Journalist promotes kindness to graduates at Rackham ceremony


Robin D. Givhan said she thinks about kindness often nowadays, and she encouraged those receiving University of Michigan advanced degrees to do the same.

A Pulitzer Prize-winning journalist who grew up in Detroit and received a master’s degree from U-M, Givhan delivered the keynote address May 3 at Hill Auditorium to those receiving master’s and doctoral degrees. She also was awarded an honorary Doctor of Laws degree from U-M.

As a journalist who now serves as the senior critic-at-large for The Washington Post, Givhan said she has enjoyed the gift of being able to stand in others’ shoes, if only for a short while.

Whether they were stilettos walking up the steps to the Metropolitan Museum of Art, sneakers worn by a First Lady touting the importance of healthy foods in neighborhoods or worn-down shoes from roaming Manhattan in search of loved ones in the wake of 9/11, Givhan said the people walking in those shoes all shared one thing in common.

“The thing I’ve realized is that in every case, the person in those situations is only human — no matter how rich or famous or powerful,” she said. “They are hopeful and flawed. They’re imperfect.”

Photo of Washington Post senior critic-at-large Robin Ghivan speaking at the Rackham Graduate Exercises
Washington Post senior critic-at-large Robin Ghivan encouraged the Rackham Graduate Exercises audience to exhibit kindness at a time when “a polite response is often met with more anger for an unwillingness to engage in a verbal wrestling match.” (Photo by Roger Hart, Michigan Photography)

Givhan asked graduates to not demand perfection from themselves and to give others the grace to be imperfect, especially those who differ from or disagree with them. She said that’s where kindness comes in, and she is struck by how quaint a notion it is and how “our instinct now is to lead with anger and vitriol.”

She said she has encountered a change in her readers over the years. When she used to respond to negative emails, readers were often appreciative.

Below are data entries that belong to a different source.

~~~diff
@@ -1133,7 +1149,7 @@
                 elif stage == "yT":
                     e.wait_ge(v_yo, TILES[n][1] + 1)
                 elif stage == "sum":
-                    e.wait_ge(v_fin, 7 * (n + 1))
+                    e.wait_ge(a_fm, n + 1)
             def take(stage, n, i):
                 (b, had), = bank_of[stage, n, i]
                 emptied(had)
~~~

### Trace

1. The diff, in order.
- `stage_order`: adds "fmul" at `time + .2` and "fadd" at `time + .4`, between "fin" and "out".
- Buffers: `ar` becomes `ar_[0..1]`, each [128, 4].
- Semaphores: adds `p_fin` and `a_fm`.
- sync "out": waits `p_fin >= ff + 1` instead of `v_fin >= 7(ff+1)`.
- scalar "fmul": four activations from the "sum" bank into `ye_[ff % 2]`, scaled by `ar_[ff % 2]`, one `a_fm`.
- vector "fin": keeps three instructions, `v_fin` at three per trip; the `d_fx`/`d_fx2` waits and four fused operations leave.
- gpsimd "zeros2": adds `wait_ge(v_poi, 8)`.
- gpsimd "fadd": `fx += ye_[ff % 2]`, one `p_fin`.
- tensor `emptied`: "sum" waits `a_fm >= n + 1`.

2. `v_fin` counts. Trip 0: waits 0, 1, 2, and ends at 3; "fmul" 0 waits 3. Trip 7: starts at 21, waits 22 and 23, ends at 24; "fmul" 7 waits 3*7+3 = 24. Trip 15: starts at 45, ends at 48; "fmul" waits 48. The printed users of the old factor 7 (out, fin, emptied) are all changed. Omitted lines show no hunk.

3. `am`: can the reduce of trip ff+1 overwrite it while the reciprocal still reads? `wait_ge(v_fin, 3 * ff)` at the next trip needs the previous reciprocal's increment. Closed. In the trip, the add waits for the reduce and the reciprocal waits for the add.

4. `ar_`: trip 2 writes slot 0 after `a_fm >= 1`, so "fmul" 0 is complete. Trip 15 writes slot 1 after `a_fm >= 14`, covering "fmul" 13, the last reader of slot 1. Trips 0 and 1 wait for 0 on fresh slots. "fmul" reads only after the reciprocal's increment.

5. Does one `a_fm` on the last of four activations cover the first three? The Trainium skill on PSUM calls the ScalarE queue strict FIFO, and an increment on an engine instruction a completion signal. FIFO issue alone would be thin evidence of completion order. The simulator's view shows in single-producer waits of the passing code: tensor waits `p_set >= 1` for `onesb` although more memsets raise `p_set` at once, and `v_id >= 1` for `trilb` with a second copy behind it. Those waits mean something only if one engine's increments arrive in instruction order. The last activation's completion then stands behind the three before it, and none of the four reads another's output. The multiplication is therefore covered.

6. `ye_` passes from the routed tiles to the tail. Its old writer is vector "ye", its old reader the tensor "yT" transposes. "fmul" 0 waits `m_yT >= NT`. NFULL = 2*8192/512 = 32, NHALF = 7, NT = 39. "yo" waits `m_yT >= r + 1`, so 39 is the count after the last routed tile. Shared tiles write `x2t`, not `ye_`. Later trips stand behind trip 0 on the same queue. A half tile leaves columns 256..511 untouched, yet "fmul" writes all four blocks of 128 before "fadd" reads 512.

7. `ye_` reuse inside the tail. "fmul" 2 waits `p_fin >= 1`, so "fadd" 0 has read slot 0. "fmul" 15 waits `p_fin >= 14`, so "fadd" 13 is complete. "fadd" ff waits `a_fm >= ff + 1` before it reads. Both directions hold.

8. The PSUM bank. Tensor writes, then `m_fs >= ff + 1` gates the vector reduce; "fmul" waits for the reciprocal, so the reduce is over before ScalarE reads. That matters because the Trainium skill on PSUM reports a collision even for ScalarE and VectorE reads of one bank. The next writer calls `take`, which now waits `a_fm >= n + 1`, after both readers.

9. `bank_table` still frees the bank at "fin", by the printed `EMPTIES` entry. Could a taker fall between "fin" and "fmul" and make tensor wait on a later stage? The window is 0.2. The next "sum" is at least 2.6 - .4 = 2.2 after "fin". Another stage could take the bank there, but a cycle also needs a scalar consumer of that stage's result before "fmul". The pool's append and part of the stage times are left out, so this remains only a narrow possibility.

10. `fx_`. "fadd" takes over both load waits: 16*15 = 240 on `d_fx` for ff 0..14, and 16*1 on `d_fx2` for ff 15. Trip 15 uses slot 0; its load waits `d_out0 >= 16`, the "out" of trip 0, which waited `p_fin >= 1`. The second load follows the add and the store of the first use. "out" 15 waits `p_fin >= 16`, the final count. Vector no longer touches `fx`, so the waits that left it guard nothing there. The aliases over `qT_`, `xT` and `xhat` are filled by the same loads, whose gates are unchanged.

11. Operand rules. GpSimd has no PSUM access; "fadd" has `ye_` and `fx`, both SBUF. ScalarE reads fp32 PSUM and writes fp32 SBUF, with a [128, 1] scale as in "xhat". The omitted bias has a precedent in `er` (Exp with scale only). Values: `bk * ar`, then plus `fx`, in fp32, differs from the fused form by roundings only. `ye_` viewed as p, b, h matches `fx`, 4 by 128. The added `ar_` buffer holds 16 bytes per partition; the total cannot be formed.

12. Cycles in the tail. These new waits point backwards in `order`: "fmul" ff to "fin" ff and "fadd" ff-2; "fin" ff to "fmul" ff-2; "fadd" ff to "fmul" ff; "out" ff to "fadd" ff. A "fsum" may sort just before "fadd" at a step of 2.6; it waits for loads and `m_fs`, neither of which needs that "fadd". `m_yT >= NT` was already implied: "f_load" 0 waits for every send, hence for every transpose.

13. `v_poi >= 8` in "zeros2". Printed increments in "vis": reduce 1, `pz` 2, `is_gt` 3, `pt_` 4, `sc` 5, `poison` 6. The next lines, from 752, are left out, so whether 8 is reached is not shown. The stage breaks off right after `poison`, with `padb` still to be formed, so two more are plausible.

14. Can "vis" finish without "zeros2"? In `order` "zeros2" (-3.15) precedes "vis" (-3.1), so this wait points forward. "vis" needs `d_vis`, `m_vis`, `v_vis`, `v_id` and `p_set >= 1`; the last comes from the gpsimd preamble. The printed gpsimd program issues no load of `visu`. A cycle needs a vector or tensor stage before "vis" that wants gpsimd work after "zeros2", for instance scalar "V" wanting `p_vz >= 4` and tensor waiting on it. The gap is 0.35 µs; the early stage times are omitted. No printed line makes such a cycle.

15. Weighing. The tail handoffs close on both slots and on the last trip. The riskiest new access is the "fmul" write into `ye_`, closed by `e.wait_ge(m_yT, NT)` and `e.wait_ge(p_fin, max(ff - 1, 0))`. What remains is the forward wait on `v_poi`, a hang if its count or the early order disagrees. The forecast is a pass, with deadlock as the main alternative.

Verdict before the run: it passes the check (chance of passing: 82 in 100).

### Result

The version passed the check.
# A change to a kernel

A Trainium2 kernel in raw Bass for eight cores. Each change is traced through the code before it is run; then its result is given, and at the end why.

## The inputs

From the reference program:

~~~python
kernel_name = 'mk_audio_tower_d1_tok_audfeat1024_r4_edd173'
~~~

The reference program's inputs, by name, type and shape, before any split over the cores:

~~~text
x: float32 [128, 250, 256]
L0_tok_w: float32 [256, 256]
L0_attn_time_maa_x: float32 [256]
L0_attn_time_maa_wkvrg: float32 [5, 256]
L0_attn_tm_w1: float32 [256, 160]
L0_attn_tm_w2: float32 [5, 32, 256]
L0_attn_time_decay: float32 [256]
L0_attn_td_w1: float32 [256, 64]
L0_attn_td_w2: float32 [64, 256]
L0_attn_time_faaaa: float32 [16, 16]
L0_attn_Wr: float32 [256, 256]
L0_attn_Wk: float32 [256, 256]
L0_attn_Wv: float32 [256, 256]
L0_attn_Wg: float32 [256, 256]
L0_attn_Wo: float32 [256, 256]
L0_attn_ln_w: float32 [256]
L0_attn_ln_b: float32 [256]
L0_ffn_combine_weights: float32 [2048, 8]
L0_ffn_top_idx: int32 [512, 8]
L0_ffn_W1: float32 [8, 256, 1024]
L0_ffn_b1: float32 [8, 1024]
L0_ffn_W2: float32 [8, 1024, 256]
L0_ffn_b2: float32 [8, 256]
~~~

“Today, a polite response is often met with more anger for an unwillingness to engage in a verbal wrestling match,” she said. “I’m not sure why we’re so ready to punch each other in the face. But we’re all in this together — otherwise, this will disintegrate. We need to remember that.”

Givhan explained that she had always been interested in writing and eventually settled on studying journalism, which she called “both a light and an amplifier for stories that get lost in the shadows or are muffled into near silence.”

She said that in the same way dedicated journalists aim to keep watch over the functioning of democracy, the graduates also have a special role using their lever of powers — institutional, financial, social and artistic.

“Use that to build bridges to help others reach their full capacity,” she said. “Use it to construct safety nets to catch strivers when they have a misstep and fall. Use it to hold those in public service to the highest standards, allow them to change their mind when the circumstances evolve, but to not let them lose sight of their moral compass.

“Use your allegiance to research, data and analysis to keep those who are fearful and frustrated from succumbing to their emotions. And use your emotional intelligence to help write the country’s next chapters with ambition, artistry and grace.”

Watch a video of the 2024 Rackham Graduate Exercises.

President Santa J. Ono also addressed the graduates, expressing his hope that they look back on their time at U-M fondly.

“The lessons you’ve learned, the relationships you’ve nurtured, and the experiences you’ve embraced have set the stage for your future endeavors,” he said. “As we navigate through an increasingly complex world, the expertise that you have earned here will be more important than ever.”

Rackham Dean Michael Solomon said that, in preparing his remarks, he paid a visit to the Bentley Historical Library to research commencement addresses dating back to 1878 and noticed two shared themes through the years.

“One is that speakers have called upon you as graduates to address challenges, both timeless and emergent,” he said. “The second is their universal recognition of the significance of your individual achievements. Indeed, commencement is a moment — in fact, the moment — in which you are publicly recognized for what you have achieved.”